TIZIANA COLUSSO – Sémina concitata del frammento [3.03.24] L’orgoglio della divergenza

SEMINA CONCITATA DEL FRAMMENTO…Tre versi bislacchi, forse solo il primo centrato metricamente come endecasillabo, gli altri fuori metro e anche fuori tono, troppo aulici e astratti per la ventenne inquieta che ero io al momento in cui li ho scritti, e che poi li ha conservati trafitti, cancellati e quasi sfaldati, in una valigetta di pelle piena di carte, memoria di un tempo che ora, nell’era dei pensieri partoriti direttamente al computer, sembra un secolo fa. Quasi arrivata al tempo in cui si cerca di dare un senso ai pensieri prima che la vecchiaia li scompagini per sempre, mi entusiasma riprendere i miei cahiers – accumulati e conservati con cura dall’inizio degli anni ’80, attraverso lutti, traslochi e trasformazioni radicali – riempendoli di nuovo di frammenti, consegnati alla carta, peritura quasi quanto la carne. Il frammento mi torna come orgoglio di un pensiero che non si fa sistemare in scatole e sistemi, né in generi letterari. Ora il blog della rivista «Formafluens Magazine», la mia creatura data alla luce nel 2009, potrà accogliere qualcuno di questi frammenti, in un passaggio forse non indolore dalla carta allo schermo. Ci sono tesori di carta che rischiano di dissolversi come pergamene tirate fuori da un sarcofago. Ma è arrivato il tempo forse di farmi anche archivista e seminatrice, non potendo contare su future amorevoli cure per i miei concitati frammenti.

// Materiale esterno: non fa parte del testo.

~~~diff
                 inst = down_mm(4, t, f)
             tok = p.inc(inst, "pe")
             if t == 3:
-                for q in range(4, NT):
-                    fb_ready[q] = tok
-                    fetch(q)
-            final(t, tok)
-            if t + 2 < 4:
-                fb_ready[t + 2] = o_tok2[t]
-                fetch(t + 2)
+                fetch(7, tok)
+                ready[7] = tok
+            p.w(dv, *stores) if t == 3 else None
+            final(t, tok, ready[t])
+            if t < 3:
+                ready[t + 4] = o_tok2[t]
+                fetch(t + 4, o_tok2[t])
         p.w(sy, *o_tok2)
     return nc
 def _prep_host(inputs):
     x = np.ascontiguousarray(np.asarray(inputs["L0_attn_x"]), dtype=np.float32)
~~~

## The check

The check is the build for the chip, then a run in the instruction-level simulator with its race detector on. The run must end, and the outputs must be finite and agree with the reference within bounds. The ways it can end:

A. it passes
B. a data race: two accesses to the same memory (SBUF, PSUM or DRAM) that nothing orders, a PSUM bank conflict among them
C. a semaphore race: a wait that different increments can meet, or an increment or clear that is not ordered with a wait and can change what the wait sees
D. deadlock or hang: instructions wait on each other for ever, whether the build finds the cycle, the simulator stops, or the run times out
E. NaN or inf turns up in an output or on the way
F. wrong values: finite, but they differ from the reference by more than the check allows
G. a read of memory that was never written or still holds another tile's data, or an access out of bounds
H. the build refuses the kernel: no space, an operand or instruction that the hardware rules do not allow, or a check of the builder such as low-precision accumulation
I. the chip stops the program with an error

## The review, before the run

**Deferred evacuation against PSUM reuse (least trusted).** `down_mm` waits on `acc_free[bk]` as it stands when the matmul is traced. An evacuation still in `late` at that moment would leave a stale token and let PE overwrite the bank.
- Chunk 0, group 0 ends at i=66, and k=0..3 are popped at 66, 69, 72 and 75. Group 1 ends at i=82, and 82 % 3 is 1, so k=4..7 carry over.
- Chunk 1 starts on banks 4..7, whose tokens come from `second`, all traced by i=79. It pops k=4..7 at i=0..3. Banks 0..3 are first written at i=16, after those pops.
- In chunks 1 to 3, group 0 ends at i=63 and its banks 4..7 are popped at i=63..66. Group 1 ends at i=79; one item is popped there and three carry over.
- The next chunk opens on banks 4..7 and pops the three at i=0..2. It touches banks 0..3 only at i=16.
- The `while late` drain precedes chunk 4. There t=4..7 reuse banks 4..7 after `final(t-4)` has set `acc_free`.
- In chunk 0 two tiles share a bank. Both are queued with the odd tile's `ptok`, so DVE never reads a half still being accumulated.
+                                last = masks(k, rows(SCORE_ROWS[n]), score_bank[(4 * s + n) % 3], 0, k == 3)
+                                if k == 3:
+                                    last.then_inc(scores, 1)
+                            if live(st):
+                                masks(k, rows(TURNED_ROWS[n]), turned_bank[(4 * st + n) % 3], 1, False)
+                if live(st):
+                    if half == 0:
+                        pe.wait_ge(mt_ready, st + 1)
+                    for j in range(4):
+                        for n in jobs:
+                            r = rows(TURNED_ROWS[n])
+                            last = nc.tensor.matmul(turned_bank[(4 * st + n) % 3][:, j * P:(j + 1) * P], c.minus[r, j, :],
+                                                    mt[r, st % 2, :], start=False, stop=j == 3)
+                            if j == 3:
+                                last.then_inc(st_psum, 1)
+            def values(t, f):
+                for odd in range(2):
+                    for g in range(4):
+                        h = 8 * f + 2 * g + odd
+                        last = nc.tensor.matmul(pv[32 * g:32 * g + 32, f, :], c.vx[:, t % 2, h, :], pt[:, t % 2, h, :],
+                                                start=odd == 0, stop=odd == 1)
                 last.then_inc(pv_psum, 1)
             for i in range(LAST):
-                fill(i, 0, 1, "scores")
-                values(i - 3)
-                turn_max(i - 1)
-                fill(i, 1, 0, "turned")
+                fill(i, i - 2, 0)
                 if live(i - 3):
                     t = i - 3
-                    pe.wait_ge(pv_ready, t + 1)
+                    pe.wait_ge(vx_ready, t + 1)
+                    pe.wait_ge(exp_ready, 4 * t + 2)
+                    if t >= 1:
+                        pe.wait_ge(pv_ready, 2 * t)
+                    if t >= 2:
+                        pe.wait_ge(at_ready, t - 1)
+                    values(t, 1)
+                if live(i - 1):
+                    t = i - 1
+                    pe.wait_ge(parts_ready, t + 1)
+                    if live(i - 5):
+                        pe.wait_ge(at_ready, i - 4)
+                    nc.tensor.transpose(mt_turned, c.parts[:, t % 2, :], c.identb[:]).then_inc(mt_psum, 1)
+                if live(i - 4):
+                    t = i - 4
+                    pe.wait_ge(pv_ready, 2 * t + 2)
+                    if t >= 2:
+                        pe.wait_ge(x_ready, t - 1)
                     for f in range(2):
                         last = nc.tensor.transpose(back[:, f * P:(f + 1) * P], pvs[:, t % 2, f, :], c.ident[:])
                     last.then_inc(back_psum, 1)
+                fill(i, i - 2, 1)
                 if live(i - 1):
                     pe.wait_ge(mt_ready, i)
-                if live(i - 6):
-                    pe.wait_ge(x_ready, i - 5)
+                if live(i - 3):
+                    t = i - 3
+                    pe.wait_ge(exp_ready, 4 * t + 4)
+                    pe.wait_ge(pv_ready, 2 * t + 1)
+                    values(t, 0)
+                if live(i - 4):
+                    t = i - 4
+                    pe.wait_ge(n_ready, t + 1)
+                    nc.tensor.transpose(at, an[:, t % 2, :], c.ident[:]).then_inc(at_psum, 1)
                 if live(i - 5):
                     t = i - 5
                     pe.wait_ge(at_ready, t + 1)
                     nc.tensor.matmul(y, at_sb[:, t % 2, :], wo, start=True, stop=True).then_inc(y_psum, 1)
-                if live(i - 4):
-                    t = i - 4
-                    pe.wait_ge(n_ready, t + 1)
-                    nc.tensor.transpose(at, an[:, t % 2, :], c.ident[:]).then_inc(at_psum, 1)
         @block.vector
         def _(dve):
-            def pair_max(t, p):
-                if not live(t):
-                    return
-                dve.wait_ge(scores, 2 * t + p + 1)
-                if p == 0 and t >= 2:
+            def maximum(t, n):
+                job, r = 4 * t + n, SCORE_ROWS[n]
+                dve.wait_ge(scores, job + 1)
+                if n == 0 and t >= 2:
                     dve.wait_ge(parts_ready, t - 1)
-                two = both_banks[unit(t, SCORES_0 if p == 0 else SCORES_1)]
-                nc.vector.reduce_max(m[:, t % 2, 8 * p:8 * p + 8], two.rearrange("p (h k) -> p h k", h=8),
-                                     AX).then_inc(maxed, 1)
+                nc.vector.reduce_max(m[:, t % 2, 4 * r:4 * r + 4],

[3 luglio 2014]  L’ORGOGLIO DELLA DIVERGENZA L’orgoglio della divergenza oggi mi è tornato prepotente all’attenzione grazie a due accadimenti apparentemente irrelabili: un film del tipo cosiddetto distopico, “Divergent”, del 2014, niente più, in sé, che una fantascienza ben radicata a terra. Il secondo accadimento è stato l’occasione di sentir parlare dell’amata Simone Weil in un seminario di cui per ora non darò conto, non è tema da frammento. È invece tema giusto per un frammento l’orgoglio della divergenza, del rifiuto di essere tutti dentro una classe, un pensiero, un’ideologia, una religione, un genere letterario o sessuale. Da sempre questa divergenza mi è sembrata sintomo di una malattia ondivaga e inconsistente come un vento d’altomare. Ieri sera vedendo il film “Divergent” ho ritrovato il patema di chi cerca di nascondere la propria “divergenza” rispetto alle “classi” (nel film “categorie”) per non finire cacciata nel girone degli “esclusi”, nel quale finiscono tutti quelli che non sono riusciti, o non hanno voluto, restare nelle categorie predisposte, ovvero “intrepidi”, “eruditi”, “gentili” “abneganti” e “candidi”. La protagonista nasce tra gli “abneganti” e sceglie, non senza difficoltà, di trasferirsi tra gli “intrepidi”, per poi scoprire che nemmeno quello è un suo posto. Il film ha poi un’evoluzione veloce di battaglie ed alleanze, come ogni film d’azione che si rispetti, ma quello che mi importa qui è che alla fine la protagonista prenda coscienza del suo essere “divergente” e lo assuma non come vergogna da nascondere ma come sostanza del suo stare al mondo. Perfino la sua antagonista nel film, prima di essere sconfitta nella battaglia, le dice “I divergenti minacciano il nostro Sistema. C’è della bellezza nella tua Resistenza, ma il tuo rifiuto ad essere inquadrata è una bellezza che non possiamo permetterci”.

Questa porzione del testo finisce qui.